Globalement, c’est la matière première la moins chère (les idées scénaristiques) qui fait défaut, très régulièrement. On ne peut pas tout lister dans le détail sans risque de spoiler mais il faut avouer qu’Iron Fist tombe comme un benêt dans les manipulations de la Main et fini par faire ce qu’il ne fallait surtout pas faire… alors que devant l’écran on le voyait venir depuis vingt-minutes. Pareil pour un combat à l’épée impliquant Colleen, Misty, Claire et un maître de la Main. N’importe quel lecteur de comics voit la conséquence arriver à des kilomètres. On anticipe réellement un certain nombre de « rebondissements » plusieurs minutes avant qu’ils se produisent. Et puis il y a aussi les choses évacuées du bout du pied en espérant que le public ne captera pas. Par exemple, sur cette fin de saison, les Defenders passent très facilement du rang de hors-la-loi à « vous n’avez plus d’ennui avec la police » alors que la masse de destruction et l’impossibilité de les justifier devrait leur poser quelques soucis. Mais non, on n’a pas le temps, alors on cache sous le tapis et on passe à autre chose. Et puis il y a les rendez-vous loupés. Un truc qui ne fonctionne pas tout à fait est que Daredevil est le seul en « super-costume » tandis que les autres sont en tenues civiles, ce qui fait un peu tâche dans les scènes de groupe. Et accessoirement l’aspect super-héroïque est (visuellement en tout cas) déséquilibré. Il y aurait bien une ou deux scènes, en particulier vers la fin, qui forment comme une voie royale pour qu’Iron Fist puisse – en 20 secondes – assumer un rôle similaire, pousser la porte du « Gladiateur » pour commander une tenue ou s’en faire fabriquer une chez Rand mais l’idée passe à la trappe. Et au final c’est l’impression de passer à côté des choses qui demeure.
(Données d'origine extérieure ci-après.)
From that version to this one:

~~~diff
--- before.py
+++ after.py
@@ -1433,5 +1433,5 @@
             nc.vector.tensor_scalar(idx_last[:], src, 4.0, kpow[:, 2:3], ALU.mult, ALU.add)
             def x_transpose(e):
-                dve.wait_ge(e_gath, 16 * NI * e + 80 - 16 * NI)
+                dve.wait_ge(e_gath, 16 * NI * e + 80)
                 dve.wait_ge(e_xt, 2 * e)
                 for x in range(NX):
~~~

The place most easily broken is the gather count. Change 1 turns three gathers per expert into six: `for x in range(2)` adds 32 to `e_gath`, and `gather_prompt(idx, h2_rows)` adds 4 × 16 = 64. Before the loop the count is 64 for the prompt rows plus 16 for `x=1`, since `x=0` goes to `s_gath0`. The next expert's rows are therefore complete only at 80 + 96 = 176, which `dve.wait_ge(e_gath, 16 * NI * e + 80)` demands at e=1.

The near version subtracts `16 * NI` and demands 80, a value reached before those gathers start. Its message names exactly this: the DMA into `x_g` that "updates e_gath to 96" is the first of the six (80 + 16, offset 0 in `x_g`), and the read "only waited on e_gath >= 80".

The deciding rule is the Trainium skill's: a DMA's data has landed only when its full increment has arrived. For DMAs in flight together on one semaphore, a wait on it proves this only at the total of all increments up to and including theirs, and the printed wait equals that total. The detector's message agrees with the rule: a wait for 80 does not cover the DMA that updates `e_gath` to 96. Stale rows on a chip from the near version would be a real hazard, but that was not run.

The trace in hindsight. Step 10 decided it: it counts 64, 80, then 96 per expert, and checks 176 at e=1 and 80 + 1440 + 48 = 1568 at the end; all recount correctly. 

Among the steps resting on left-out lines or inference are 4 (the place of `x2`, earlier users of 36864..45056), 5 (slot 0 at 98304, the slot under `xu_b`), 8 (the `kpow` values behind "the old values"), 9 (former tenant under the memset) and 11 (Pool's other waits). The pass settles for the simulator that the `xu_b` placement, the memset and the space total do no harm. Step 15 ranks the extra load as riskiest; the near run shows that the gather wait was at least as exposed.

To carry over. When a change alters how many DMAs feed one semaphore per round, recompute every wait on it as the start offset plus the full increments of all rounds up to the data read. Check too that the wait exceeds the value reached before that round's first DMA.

Disons-le, mieux vaut regarder les Defenders qu’un épisode de Legends of Tomorrow ou des Agents of SHIELD, c’est certain… Le fait d’être ramassé sur seulement huit épisodes fait que Marvel’s The Defenders souffre moins d’un effet « ventre mou » que les séries à treize épisodes qui ont précédé. Le fan de comics aura également droit à quelques « easter eggs », notamment la dernière scène qui fait allusion à l’une des plus grandes sagas de Daredevil. Oui mais… c’est quand même poussif, simpliste et en particulier une fois passé le milieu de saison, quand les Defenders se sont déjà rencontrés. C’est au mieux très moyen mais on a surtout ce feeling que la série passe à côté de plein de choses. Qu’on aurait pu s’épargner quelques minutes des miss Page et Walker béates devant des photos de police au bénéfice de quelques petits segments qui auraient rendu les choses plus nerveuses. Disons qu’avec les mêmes moyens, les mêmes ambitions, il y avait quand même de quoi faire bien mieux. Point culminant de quatre séries (et en tout de six saisons), les Defenders ne manqueront pas d’attirer un public curieux de savoir comment tout cela se goupille. Mais on attendait plus en tout cas.